L'attività principale della Banca Nazionale e degli istituti di emissione regionali (i più importanti Banco di Napoli e Banco di Sicilia), era di raccogliere depositi, emettere titoli, effettuare anticipazioni e scontare le tratte che venivano presentate dai banchieri e dalle piccole banche locali o da imprese importanti, nonché, fissando il tassi di questo sconto, di influenzare il costo del denaro in generale; alla Banca Nazionale ricorse poi anche lo Stato. Perciò, oltre a svolgere l'attività di una moderna banca centrale, svolgeva anche l'attività di una normale banca commerciale. Si trattava in effetti di una banca privata[6].

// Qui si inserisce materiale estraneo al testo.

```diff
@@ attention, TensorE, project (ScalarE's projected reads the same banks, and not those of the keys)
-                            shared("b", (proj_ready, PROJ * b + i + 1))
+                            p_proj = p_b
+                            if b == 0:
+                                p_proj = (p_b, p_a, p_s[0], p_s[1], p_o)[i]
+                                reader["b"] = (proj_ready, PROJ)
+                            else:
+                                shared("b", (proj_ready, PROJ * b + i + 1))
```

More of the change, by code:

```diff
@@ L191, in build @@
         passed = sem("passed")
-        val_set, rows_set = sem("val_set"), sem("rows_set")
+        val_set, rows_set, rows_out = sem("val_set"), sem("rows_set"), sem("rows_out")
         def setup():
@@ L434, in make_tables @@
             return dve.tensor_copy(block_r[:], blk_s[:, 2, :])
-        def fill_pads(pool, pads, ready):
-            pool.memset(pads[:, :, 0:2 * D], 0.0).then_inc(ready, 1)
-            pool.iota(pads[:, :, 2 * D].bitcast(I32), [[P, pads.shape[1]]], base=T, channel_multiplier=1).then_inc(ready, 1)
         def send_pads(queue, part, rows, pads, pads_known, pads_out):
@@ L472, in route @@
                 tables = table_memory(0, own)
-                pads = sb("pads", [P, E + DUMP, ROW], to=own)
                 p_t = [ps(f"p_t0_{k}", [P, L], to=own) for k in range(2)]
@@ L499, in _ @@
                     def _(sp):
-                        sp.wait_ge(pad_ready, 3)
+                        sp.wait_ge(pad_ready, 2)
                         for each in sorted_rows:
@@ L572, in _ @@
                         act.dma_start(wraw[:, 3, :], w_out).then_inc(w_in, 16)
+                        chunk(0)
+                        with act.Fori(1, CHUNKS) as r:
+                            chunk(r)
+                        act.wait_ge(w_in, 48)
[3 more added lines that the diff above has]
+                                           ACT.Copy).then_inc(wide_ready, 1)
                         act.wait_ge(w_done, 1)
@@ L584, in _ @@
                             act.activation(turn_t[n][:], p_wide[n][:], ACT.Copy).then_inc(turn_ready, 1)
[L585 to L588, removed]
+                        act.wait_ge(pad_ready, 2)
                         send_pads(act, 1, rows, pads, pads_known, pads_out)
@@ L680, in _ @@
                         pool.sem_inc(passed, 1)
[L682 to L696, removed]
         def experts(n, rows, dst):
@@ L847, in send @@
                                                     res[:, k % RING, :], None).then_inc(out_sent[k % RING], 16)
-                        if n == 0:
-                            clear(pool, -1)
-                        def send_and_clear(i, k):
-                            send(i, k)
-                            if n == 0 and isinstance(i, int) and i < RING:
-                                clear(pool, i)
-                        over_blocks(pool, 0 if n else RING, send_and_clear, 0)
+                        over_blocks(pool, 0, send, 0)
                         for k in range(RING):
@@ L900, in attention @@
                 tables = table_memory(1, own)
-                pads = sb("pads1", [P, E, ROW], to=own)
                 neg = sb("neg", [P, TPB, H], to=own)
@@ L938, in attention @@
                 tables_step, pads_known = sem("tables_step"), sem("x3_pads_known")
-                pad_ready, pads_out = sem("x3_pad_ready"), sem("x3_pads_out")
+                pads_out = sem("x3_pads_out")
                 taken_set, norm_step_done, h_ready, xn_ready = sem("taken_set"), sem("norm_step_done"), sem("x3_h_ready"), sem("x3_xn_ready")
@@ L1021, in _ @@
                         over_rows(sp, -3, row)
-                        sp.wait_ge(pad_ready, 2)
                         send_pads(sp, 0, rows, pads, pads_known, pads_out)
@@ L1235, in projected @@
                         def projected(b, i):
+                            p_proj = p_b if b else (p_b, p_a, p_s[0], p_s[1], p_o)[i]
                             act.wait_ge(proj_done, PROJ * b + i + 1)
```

La diffusione delle sedi della Banca Nazionale contribuì a rafforzare significativamente il sistema bancario volto a sostenere le imprese, già presente a Genova, Milano, Torino, Firenze e Livorno, ma piuttosto debolmente articolato in molte città italiane. La Banca Nazionale, ebbe quindi un ruolo molto rilevante nel finanziamento dell'industria e delle altre iniziative economiche successive all'Unità d'Italia[6].

Insieme al Credito Mobiliare di Domenico Balduino fu la finanziatrice dell'armatore genovese Raffaele Rubattino, e curò la fusione della compagnia Rubattino con le Flotte Riunite Florio per dar vita alla Navigazione Generale Italiana (Società riunite Florio e Rubattino)[7].

In secondo luogo, insieme al Credito Mobiliare e alla Banca Generale, la banca di Bombrini controllava le Acciaierie di Terni, allora la più grande industria siderurgica italiana[6].

Sempre insieme al Credito Mobiliare ebbe parte attiva nelle operazioni finanziarie legate allo sviluppo delle reti ferroviarie settentrionali, e riuscì ad ottenere ben tredici concessioni per il centro-nord.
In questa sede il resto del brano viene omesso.